The Solr community continues to push the limits in size and complexity of data sets that can be handled by Solr. In this year’s upcoming Activate Conference, a number of talks cover scaling Solr into the hundreds of millions to billions of documents. What’s more is that Solr can compute facets and basic aggregations (min, max, sum, count, avg, and percentiles) over these large data sets. The Fusion SQL service leverages Solr’s impressive scalability to offer SQL-based analytics over datasets containing tens to hundreds of millions of rows, often in near real-time without prior aggregation. To reach this scale with traditional BI platforms, you’re typically forced to pre-compute aggregations that can only satisfy a small set of predetermined queries.

Self-service analytics continues to rank high on the priority list of many CIOs, especially as organizations strive to be more “data-driven.” However, I can’t imagine CIOs letting business users point a tool like Tableau at even a modest scale dataset in Solr terms.
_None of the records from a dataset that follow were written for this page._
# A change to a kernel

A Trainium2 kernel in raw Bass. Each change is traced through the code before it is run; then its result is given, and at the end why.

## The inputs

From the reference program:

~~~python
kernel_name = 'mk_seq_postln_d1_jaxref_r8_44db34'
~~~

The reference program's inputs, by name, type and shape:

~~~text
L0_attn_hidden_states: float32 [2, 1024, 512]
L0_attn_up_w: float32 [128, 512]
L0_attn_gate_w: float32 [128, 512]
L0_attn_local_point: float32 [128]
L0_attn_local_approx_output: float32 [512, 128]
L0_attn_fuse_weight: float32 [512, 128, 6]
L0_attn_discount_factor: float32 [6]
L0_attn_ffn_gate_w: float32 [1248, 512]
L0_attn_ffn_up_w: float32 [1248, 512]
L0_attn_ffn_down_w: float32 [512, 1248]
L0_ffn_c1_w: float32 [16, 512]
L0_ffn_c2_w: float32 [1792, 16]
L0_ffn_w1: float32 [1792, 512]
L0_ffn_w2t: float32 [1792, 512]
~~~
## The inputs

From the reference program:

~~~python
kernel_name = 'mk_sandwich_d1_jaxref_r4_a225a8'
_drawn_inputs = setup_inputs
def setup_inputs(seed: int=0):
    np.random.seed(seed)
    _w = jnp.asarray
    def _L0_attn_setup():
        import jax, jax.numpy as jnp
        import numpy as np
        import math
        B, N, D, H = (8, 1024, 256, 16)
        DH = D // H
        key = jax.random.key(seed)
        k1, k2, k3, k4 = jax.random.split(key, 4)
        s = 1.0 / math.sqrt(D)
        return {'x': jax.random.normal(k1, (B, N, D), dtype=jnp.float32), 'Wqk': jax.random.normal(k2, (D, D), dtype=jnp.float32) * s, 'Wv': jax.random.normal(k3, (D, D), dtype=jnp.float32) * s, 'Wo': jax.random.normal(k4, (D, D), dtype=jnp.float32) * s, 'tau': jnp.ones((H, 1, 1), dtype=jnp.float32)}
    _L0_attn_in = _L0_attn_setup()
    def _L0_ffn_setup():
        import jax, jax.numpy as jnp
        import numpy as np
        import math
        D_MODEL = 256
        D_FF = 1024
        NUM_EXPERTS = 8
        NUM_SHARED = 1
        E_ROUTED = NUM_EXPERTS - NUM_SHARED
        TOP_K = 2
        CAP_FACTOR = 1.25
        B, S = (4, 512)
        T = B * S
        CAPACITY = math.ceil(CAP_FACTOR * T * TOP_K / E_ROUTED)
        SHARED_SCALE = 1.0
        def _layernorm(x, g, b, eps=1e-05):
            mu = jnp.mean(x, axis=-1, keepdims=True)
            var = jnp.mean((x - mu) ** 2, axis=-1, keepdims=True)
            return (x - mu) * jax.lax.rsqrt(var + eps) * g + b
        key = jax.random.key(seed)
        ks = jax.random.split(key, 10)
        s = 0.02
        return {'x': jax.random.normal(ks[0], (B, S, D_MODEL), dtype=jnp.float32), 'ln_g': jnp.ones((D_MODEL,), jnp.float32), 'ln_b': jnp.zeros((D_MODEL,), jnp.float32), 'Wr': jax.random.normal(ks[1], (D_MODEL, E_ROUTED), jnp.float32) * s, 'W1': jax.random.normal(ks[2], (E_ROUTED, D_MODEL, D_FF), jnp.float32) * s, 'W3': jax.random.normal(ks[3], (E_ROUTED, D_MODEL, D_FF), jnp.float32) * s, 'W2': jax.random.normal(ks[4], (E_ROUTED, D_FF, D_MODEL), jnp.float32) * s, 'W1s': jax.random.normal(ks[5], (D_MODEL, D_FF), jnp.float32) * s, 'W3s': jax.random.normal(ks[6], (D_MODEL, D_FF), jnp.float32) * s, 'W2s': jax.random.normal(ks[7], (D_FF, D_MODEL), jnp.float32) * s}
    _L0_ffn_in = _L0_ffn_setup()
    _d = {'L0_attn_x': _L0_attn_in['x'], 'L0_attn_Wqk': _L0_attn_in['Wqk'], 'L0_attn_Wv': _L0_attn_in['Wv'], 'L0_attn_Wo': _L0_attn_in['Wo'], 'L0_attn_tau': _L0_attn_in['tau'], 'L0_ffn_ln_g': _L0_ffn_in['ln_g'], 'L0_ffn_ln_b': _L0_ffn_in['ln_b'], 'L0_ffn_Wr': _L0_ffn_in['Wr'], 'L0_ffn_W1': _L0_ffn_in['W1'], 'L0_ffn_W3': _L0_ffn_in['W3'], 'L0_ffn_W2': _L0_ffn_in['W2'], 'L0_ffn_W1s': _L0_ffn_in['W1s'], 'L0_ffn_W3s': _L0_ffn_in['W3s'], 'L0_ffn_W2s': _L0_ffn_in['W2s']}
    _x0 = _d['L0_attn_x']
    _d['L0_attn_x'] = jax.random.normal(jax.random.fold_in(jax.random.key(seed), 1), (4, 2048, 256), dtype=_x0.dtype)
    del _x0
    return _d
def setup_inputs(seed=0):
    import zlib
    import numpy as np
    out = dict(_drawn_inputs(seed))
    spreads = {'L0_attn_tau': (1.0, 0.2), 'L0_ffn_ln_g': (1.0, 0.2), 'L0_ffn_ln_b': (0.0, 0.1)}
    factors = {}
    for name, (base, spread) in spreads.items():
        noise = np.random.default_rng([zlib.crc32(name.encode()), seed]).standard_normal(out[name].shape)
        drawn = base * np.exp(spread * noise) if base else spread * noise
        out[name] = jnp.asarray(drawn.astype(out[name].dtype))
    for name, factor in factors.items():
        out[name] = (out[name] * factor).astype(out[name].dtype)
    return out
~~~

However, Fusion SQL makes true self-service analytics a reality without having to resort to traditional data warehouse techniques.

To illustrate, let’s use the movielens 20M ratings dataset from https://grouplens.org/datasets/movielens/20m/. I chose this since it aligns with the dataset I used in the first blog post about Fusion SQL. To be clear, 20M is pretty small for Solr but as we’ll see shortly, already stresses traditional SQL databases like MySQL. To index this dataset, use Fusion’s Parallel Bulk Loader (https://doc.lucidworksde.wpenginepowered.com/fusion-server/4.1/reference-guides/jobs/parallel-bulk-loader.html) using the Fusion Spark bootcamp lab: https://github.com/lucidworks/fusion-spark-bootcamp/tree/master/labs/ml-20m
(Note: you only need to run the lab to index the 20M ratings if you want to try out the queries in this blog yourself.)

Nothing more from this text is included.